▶ **Problem to work on**
Track down each line below containing the string "triB" and copy it.

▶ **Material provided**
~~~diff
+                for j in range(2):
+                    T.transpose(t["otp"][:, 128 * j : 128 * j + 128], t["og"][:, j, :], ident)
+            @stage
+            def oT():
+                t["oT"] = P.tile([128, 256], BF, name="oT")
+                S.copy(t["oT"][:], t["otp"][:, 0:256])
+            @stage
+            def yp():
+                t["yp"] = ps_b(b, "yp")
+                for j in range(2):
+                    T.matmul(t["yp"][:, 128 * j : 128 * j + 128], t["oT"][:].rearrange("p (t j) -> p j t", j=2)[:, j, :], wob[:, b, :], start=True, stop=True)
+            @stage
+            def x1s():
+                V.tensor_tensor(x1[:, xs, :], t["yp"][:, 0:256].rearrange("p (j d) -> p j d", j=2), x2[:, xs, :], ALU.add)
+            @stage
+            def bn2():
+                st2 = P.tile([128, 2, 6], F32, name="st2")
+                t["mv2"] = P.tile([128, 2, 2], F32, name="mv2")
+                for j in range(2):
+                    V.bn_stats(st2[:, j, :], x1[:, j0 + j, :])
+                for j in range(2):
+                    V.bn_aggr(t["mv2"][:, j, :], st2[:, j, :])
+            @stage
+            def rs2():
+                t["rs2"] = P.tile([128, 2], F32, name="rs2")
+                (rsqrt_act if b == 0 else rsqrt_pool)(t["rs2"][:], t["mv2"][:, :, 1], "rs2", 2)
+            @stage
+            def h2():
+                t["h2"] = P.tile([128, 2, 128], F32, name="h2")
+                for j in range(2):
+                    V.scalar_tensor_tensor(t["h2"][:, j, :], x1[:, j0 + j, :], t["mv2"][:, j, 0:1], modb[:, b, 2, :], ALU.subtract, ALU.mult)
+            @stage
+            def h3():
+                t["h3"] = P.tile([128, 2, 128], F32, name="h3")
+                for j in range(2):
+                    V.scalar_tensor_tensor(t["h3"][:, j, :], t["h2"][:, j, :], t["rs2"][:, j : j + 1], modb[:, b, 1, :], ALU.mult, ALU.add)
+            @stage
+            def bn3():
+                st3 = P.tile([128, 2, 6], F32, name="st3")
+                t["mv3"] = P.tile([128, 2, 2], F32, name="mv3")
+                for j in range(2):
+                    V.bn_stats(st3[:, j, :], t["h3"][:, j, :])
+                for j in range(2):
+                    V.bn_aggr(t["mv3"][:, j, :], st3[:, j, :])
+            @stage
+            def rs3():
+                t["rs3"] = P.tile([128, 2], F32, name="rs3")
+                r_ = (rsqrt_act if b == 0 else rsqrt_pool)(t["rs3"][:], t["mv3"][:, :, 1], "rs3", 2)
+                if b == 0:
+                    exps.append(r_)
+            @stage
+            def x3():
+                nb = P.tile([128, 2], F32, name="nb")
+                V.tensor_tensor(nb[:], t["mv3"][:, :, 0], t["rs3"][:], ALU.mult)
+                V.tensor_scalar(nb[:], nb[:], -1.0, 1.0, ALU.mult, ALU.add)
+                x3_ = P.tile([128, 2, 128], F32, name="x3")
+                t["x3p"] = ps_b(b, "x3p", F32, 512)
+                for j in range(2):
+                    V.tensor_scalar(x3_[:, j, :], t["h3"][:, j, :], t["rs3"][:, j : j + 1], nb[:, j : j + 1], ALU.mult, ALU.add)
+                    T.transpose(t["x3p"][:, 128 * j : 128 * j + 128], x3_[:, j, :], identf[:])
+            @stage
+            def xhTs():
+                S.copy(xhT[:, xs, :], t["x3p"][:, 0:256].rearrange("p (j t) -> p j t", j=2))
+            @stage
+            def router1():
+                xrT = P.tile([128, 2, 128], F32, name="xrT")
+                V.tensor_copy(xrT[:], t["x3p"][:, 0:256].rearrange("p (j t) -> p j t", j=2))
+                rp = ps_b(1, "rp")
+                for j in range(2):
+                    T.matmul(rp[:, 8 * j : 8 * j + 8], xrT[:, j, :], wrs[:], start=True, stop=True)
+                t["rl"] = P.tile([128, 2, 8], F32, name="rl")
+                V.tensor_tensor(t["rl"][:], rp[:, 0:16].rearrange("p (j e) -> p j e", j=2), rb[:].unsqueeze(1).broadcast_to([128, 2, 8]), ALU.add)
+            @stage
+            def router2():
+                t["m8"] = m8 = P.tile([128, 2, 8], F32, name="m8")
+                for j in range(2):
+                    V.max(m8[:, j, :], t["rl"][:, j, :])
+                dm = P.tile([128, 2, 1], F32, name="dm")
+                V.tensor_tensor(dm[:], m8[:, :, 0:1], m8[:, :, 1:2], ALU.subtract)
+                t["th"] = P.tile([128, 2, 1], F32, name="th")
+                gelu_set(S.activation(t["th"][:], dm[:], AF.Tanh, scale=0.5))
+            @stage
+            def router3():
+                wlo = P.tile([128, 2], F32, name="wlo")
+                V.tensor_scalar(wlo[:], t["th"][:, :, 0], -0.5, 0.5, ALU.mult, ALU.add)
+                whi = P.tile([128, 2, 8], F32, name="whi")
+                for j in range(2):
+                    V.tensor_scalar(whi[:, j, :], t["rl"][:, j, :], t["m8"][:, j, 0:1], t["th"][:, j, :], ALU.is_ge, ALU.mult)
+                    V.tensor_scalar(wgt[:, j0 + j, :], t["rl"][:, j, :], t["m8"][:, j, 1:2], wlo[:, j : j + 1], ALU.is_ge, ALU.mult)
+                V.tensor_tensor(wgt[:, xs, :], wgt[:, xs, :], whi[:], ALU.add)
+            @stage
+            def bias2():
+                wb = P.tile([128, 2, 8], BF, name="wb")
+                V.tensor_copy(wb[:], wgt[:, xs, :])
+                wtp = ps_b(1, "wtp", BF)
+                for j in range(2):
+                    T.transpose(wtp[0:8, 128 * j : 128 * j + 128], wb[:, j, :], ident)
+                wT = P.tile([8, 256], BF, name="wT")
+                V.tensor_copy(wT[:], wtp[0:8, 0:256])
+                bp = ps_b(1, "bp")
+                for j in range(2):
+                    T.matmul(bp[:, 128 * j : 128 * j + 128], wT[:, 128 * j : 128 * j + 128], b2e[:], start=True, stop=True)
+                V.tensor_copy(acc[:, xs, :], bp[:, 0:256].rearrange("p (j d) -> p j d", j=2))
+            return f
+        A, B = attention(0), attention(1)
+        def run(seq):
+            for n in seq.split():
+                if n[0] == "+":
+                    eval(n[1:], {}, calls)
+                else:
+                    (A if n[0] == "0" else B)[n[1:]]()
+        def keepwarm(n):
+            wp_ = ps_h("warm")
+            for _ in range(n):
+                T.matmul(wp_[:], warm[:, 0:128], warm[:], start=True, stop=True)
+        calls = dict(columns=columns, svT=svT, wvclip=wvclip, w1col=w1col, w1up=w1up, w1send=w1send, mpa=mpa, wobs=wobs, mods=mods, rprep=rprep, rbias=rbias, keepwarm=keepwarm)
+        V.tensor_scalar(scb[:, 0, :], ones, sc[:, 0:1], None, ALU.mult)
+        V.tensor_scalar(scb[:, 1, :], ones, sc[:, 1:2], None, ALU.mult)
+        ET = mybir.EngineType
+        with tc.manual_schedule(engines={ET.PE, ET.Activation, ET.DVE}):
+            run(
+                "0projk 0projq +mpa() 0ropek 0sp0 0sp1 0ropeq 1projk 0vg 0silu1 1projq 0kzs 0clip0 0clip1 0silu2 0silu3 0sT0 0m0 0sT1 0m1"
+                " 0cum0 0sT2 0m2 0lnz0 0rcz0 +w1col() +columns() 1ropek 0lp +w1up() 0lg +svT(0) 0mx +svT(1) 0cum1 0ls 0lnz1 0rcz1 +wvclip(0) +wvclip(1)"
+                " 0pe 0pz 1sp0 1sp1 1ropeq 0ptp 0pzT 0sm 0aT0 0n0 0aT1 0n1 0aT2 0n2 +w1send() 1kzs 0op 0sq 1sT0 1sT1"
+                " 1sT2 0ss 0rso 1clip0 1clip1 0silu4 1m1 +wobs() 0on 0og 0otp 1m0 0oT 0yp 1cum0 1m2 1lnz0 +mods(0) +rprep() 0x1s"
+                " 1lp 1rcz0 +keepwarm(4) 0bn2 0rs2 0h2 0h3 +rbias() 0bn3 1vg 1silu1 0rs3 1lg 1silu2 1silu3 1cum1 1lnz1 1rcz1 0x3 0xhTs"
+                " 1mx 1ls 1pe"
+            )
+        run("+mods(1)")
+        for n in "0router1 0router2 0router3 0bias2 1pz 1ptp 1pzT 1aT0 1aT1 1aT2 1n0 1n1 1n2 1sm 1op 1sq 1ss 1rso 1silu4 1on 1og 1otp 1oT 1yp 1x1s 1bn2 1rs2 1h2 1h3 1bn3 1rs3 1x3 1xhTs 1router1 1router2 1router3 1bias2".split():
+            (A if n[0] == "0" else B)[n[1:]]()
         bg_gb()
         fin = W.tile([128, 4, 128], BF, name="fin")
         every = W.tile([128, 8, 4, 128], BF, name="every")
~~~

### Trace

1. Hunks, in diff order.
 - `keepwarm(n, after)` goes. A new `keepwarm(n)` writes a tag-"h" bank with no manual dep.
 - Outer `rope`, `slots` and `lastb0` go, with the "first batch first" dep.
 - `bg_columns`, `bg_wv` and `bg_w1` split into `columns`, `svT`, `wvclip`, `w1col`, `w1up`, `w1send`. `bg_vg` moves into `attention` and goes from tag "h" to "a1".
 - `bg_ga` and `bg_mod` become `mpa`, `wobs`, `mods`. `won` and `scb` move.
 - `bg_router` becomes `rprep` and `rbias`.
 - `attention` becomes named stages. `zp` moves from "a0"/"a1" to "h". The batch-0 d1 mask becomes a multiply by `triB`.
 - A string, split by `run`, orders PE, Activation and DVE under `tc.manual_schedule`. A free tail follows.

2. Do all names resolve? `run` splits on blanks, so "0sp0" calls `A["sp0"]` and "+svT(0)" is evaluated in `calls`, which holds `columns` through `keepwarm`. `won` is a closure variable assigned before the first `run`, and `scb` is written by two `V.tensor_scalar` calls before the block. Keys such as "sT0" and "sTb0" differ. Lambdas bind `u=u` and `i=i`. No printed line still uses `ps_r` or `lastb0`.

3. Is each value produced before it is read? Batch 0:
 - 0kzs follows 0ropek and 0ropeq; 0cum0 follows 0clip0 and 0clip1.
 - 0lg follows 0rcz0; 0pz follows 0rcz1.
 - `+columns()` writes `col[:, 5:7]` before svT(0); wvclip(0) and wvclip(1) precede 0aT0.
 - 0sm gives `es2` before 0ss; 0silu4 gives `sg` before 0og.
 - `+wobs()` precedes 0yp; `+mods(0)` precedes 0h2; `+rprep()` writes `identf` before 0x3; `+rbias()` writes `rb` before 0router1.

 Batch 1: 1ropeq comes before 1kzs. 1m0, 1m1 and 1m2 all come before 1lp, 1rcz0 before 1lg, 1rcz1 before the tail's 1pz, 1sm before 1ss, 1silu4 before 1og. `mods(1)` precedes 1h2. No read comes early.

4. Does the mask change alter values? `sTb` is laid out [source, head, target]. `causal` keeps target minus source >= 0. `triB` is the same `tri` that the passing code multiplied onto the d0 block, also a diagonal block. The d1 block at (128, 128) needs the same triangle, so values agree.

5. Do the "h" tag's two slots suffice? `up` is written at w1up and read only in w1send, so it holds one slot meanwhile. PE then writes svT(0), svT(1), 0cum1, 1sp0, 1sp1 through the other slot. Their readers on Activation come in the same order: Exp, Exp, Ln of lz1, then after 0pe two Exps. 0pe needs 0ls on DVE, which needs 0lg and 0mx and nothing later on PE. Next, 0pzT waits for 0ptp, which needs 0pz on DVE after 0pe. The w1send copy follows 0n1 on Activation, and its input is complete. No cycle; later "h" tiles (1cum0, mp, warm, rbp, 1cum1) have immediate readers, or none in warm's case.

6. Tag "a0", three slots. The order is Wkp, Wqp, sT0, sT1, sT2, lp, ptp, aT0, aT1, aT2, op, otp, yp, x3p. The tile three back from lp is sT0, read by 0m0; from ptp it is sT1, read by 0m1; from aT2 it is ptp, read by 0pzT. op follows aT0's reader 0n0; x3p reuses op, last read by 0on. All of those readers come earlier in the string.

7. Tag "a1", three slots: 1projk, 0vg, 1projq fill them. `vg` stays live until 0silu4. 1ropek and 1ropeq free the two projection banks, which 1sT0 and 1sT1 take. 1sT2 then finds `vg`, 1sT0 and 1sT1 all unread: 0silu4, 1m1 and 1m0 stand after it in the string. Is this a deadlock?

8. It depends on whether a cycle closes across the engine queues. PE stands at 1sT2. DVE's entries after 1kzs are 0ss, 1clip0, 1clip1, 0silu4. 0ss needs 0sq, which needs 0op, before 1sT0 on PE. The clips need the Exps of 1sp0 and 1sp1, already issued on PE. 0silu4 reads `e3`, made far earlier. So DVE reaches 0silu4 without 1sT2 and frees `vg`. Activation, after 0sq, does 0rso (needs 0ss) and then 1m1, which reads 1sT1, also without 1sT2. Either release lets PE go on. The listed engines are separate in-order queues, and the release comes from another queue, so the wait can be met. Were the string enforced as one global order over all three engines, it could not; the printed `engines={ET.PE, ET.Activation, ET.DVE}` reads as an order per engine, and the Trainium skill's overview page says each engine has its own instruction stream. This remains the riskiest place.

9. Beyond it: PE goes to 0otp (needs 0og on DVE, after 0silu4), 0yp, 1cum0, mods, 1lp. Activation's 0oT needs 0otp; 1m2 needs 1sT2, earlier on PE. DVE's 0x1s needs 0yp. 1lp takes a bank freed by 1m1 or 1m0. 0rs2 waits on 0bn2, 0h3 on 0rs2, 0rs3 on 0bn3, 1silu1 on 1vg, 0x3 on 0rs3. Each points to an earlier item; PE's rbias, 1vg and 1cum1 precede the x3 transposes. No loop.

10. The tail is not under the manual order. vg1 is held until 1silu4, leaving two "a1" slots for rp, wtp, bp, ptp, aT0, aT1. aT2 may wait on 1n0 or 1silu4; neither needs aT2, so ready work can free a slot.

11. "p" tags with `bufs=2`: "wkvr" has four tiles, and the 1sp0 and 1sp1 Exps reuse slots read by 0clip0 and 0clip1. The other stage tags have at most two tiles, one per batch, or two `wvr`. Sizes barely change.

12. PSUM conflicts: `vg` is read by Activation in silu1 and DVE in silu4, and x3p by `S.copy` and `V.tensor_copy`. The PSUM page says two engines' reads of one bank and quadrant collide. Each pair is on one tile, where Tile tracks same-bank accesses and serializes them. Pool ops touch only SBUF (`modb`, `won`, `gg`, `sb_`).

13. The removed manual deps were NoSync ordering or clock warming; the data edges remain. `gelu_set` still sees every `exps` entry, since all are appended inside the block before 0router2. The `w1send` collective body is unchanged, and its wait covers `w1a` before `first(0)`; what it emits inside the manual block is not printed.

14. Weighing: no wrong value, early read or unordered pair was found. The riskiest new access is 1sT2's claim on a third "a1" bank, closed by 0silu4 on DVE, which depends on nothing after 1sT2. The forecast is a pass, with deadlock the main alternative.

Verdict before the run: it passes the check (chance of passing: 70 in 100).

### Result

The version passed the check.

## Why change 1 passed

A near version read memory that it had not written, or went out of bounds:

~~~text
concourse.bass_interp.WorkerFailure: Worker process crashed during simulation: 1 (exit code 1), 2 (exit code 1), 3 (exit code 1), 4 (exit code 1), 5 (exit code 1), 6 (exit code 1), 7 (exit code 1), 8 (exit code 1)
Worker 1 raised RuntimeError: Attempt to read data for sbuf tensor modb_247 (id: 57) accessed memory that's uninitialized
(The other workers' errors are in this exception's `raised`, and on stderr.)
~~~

▶ **Written solution**
 - `attention` becomes named stages. `zp` moves from "a0"/"a1" to "h". The batch-0 d1 mask becomes a multiply by `triB`.
4. Does the mask change alter values? `sTb` is laid out [source, head, target]. `causal` keeps target minus source >= 0. `triB` is the same `tri` that the passing code multiplied onto the d0 block, also a diagonal block. The d1 block at (128, 128) needs the same triangle, so values agree.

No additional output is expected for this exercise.